A streamlined interface for LangChain AI agent creation with multi-modal support (text and images).

Features

  • Simple API: Easy-to-use interface for creating AI agents
  • Multi-modal Support: Handle both text and image inputs seamlessly
  • LangChain Integration: Built on top of the powerful LangChain framework
  • Flexible Models: Support for OpenAI, Anthropic, and other LLM providers
  • Document Processing: PDF and image processing capabilities
  • Context Management: Advanced context engineering utilities
  • Async Support: Both synchronous and asynchronous execution

Installation

pip install agi-agents

Quick Start

from agi_agents import Agents
from langchain_openai import ChatOpenAI

# Initialize your model
llm = ChatOpenAI(model_name='gpt-4o-mini')

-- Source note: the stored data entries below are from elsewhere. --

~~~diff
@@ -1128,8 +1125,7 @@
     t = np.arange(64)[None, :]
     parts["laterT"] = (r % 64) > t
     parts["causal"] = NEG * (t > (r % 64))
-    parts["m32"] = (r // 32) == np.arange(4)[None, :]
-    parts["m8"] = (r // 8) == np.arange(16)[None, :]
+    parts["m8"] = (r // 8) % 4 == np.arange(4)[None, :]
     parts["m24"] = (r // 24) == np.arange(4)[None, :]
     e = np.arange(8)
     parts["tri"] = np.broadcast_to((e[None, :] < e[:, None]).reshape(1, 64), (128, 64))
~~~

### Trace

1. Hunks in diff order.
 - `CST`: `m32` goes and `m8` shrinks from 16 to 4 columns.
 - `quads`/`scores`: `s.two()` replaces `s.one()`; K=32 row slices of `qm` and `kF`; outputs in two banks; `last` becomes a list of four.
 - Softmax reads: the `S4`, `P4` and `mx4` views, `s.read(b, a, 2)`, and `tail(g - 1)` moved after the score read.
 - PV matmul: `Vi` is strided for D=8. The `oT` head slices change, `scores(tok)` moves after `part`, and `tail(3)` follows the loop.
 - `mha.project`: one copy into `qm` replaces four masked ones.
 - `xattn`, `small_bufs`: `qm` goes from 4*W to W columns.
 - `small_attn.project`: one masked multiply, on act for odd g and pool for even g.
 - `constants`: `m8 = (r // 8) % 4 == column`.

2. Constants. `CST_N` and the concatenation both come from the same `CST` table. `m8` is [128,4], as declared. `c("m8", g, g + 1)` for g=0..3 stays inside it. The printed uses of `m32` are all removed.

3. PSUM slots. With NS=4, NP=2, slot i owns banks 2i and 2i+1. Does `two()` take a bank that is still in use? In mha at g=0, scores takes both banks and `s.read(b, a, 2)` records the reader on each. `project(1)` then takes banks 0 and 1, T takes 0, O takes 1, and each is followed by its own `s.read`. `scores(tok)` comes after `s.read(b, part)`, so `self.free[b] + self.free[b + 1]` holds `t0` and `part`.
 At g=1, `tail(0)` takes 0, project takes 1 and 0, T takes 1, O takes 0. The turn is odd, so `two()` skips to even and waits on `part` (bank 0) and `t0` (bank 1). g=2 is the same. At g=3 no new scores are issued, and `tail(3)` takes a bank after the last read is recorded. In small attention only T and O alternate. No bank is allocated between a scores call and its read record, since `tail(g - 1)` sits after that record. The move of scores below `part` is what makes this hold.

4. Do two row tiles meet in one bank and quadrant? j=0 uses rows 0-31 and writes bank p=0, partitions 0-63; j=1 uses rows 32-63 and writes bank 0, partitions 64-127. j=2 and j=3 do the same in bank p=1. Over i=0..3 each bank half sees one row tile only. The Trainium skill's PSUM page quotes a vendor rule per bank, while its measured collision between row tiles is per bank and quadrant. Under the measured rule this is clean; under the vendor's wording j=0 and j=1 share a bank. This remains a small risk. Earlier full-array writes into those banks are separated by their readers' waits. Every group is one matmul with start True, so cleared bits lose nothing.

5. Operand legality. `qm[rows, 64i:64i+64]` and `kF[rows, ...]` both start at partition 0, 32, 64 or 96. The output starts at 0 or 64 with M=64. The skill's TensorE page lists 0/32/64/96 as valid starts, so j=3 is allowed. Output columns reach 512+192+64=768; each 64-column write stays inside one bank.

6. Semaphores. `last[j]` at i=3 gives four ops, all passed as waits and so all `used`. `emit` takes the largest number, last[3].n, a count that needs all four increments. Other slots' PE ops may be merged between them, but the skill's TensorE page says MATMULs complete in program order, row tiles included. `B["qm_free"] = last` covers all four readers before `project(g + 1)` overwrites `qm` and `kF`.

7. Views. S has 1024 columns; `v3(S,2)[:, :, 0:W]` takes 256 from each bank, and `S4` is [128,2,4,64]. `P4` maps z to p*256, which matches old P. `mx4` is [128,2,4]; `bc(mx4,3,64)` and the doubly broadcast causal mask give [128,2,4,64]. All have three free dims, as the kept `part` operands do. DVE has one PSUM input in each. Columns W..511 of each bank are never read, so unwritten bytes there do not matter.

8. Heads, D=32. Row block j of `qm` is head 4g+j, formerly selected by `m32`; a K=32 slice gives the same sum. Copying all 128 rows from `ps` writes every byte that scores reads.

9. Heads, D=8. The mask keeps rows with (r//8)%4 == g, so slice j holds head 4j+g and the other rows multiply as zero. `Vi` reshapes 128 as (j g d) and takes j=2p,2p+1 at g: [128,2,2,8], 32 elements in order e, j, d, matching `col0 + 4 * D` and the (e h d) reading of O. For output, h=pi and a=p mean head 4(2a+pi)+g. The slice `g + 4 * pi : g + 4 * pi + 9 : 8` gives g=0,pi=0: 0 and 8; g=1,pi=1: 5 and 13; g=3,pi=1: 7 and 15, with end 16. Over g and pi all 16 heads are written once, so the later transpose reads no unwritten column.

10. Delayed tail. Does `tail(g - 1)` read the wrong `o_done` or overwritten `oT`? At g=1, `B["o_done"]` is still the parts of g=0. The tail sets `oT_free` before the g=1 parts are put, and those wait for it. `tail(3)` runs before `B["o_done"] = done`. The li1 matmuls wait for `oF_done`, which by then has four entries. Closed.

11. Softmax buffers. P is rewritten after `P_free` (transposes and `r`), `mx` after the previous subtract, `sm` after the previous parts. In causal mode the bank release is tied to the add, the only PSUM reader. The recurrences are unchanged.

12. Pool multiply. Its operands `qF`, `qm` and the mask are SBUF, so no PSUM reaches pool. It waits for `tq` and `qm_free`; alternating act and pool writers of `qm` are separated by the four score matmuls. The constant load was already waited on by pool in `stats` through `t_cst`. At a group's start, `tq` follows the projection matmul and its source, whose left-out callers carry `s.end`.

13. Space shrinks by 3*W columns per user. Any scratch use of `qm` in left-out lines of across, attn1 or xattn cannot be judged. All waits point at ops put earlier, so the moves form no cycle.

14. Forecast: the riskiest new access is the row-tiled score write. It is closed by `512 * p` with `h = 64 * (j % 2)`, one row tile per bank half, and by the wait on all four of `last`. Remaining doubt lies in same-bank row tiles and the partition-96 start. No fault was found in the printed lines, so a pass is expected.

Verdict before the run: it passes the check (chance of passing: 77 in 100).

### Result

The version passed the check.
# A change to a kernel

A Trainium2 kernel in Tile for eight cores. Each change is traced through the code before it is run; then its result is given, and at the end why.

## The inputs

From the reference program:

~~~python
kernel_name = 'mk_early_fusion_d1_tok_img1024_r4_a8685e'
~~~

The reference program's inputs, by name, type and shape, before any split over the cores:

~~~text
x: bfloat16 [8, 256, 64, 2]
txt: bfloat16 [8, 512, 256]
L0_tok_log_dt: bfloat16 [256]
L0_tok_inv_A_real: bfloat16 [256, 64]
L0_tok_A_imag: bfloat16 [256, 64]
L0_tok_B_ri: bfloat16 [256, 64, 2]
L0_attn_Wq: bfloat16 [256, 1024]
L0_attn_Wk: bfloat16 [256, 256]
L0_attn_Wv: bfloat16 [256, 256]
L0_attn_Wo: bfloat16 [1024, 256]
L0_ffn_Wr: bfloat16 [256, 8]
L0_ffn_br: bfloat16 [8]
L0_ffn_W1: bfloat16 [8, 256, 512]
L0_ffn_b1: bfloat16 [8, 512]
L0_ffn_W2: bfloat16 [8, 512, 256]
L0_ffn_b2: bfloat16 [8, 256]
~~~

# Create a simple text processing chain
chain = Agents.chain_create(
    model=llm,
    text_prompt_template="Answer this question: {question}",
)

# Use the chain
response = Agents.chain_batch_generator(
    chain, 
    {"question": "What is artificial intelligence?"}
)
print(response)

Multi-modal Example

# Create a chain that processes both text and images
chain = Agents.chain_create(
    model=llm,
    text_prompt_template="Describe this image: {description}",
    image_prompt_template=True
)

# Process an image
base64_image = Agents.normalize_image_to_base64("path/to/image.jpg")
response = Agents.chain_batch_generator(
    chain,
    {
        "description": "What do you see?",
        "base64_image": base64_image,
        "detail_parameter": "high"
    }
)

Main Classes

Agents

The core class for creating and managing AI agents:

  • chain_create(): Create LangChain processing chains
  • chain_batch_generator(): Execute chains synchronously
  • chain_stream_generator(): Stream responses in real-time
  • continue_chain_batch_generator(): Handle long conversations with continuation

Contexts

Utility class for context engineering:

  • create_context_layer(): Create context templates
  • compress_context(): Compress contexts to fit token limits

Document

Document processing utilities:

  • extract_text_from_pdf(): Extract text from PDFs
  • convert_pdf_to_images(): Convert PDFs to images
  • pdf_to_base64_images(): Convert PDFs to base64 for LLM processing

Requirements

  • Python 3.8+
  • langchain-openai
  • langchain-anthropic
  • langchain-core
  • PyMuPDF
  • Pillow
  • pillow-heif

License

MIT License

Contributing

Contributions are welcome! Please feel free to submit a Pull Request.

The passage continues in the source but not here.